ALK+ALCLs induce cutaneous, HMGB-1-dependent IL-8/CXCL8 production by keratinocytes through NF-κB activation.

Anaplastic large-cell lymphomas (ALCLs) bearing the t(2;5) translocation (ALK(+)ALCLs) are frequently characterized by skin colonization and associated with a poor prognosis. Using conditional transgenic models of anaplastic lymphoma kinase-positive (ALK(+)) lymphomas and human ALK(+)ALCL cell lines, in the present study, we show that high-mobility-group box-1 (HMGB-1), a proinflammatory cytokine, is released by ALK(+) cells, and demonstrate extracellular HMGB-1-stimulated secretion of the IL-8 chemokine by HaCaT keratinocytes through the involvement of MMP-9, PAR-2, and the NF-κB pathway. Furthermore, we demonstrate that, in vitro, IL-8 is able to induce the invasiveness of ALK(+) cells, which express the IL-8 receptors CXCR1 and CXCR2. In vitro and in vivo, HMGB-1 inhibition achieved by glycyrrhizin treatment led to a drastic reduction in ALK(+) cell invasiveness. The pathophysiological relevance of our observations was confirmed by demonstrating that the HMGB-1 and IL-8 receptors are expressed in ALK(+)ALCL biopsies. We have also shown that IL-8 secretion is correlated with leukemic dissemination of ALK(+) cells in a significant number of patients. The results of the present study demonstrate for the first time a relationship among the pro-inflammatory mediators HMGB-1, MMP-9, PAR-2, and IL-8. We propose that these mediators create a premetastatic niche within the skin, thereby participating in ALK(+) lymphoma epidermotropism.

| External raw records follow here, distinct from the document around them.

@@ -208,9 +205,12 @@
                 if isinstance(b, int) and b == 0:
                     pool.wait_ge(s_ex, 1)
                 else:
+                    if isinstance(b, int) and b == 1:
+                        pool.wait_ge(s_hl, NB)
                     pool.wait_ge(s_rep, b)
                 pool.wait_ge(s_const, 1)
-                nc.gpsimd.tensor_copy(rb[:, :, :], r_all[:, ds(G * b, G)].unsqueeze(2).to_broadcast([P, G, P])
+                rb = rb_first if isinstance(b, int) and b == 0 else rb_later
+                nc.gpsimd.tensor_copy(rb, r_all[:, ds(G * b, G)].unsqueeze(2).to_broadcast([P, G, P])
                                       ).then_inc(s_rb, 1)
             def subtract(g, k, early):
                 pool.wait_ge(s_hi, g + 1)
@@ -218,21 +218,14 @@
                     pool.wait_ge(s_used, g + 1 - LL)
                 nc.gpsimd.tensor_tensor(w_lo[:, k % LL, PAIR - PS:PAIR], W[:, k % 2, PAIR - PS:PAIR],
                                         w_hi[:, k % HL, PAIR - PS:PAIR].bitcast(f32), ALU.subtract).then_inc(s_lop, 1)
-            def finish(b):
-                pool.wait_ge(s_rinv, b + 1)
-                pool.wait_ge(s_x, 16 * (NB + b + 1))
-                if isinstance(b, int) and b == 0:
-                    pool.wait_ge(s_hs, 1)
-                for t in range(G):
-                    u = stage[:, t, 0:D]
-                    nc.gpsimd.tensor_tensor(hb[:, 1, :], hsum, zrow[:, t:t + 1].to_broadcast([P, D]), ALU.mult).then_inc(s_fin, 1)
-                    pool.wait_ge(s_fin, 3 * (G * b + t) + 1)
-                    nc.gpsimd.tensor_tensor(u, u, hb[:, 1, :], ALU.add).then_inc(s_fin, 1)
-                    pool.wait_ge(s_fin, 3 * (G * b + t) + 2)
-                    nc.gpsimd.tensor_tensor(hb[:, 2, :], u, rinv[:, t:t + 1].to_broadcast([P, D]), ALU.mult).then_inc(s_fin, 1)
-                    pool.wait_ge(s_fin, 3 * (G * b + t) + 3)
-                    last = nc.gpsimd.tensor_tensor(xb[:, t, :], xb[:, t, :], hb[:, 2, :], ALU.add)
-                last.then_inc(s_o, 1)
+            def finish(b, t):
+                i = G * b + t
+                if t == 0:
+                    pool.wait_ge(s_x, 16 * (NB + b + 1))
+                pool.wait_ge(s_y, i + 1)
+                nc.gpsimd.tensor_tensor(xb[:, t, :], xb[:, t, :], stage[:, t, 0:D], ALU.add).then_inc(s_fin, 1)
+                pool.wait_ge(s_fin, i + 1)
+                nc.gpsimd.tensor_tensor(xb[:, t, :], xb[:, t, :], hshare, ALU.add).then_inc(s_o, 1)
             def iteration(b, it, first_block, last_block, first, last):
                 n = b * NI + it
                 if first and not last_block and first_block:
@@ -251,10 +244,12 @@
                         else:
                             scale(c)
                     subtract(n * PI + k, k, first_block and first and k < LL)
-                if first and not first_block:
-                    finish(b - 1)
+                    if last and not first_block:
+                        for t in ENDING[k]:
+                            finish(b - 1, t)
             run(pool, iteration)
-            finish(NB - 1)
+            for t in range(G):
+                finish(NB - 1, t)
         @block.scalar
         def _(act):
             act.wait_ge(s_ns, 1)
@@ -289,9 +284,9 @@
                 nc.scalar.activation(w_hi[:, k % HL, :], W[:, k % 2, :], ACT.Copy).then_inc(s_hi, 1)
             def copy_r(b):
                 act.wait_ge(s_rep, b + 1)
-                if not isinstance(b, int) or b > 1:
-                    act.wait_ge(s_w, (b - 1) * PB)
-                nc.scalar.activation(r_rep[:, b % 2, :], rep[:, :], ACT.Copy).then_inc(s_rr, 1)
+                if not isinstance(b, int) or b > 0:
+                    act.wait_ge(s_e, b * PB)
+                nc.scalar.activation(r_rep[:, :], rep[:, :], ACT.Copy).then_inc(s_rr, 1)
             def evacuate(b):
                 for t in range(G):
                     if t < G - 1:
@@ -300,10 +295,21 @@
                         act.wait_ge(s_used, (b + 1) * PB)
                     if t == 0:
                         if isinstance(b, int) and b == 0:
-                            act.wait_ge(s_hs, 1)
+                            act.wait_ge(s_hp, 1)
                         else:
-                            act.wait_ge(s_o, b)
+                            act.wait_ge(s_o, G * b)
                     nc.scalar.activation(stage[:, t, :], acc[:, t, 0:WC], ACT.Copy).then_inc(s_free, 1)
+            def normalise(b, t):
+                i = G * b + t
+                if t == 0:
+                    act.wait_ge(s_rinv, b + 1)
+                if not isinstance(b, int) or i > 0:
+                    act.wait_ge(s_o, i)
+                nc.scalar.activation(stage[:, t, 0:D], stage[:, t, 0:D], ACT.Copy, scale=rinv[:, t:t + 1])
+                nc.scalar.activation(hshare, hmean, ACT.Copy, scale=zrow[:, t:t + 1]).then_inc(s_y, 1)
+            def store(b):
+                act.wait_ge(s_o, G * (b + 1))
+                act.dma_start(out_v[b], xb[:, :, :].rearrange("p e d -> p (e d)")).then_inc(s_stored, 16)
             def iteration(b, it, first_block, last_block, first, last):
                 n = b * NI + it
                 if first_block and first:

Conditional TPM3-ALK and NPM-ALK transgenic mice develop reversible ALK-positive early B-cell lymphoma/leukemia.

NPM-ALK (nucleophosmin-anaplastic lymphoma kinase) and TPM3-ALK (nonmuscular tropomyosin 3-anaplastic lymphoma kinase) are oncogenic tyrosine kinases implicated in the pathogenesis of human ALK-positive lymphoma. We report here the development of novel conditional mouse models for ALK-induced lymphomagenesis, with the use of the tetracycline regulatory system under the control of the EmuSRalpha enhancer/promoter. The expression of either oncogene resulted in the arrest of the differentiation of early B cells and lymphomagenesis. We also observed the development of skin keratoacanthoma lesions, probably because of aberrant ALK expression in keratinocytes. The inactivation of the ALK oncogene on doxycycline treatment was sufficient to induce sustained regression of both hematopoietic tumors and skin disease. Importantly, treatment with the specific ALK inhibitor (PF-2341066) also reversed the pathologic states, showing the value of these mouse models for the validation of ALK tyrosine kinase inhibitors. Thus, our results show (1) that NPM-ALK and TPM3-ALK oncogenes are sufficient for lymphoma/leukemia development and required for tumor maintenance, hence validating ALK as potentially effective therapeutic target; and (2) for the first time, in vivo, the equal tumorigenic potential of the NPM-ALK and TPM3-ALK oncogenic tyrosine kinases. Our models offer a new tool to investigate in vivo the molecular mechanisms associated with ALK-induced lymphoproliferative disorders.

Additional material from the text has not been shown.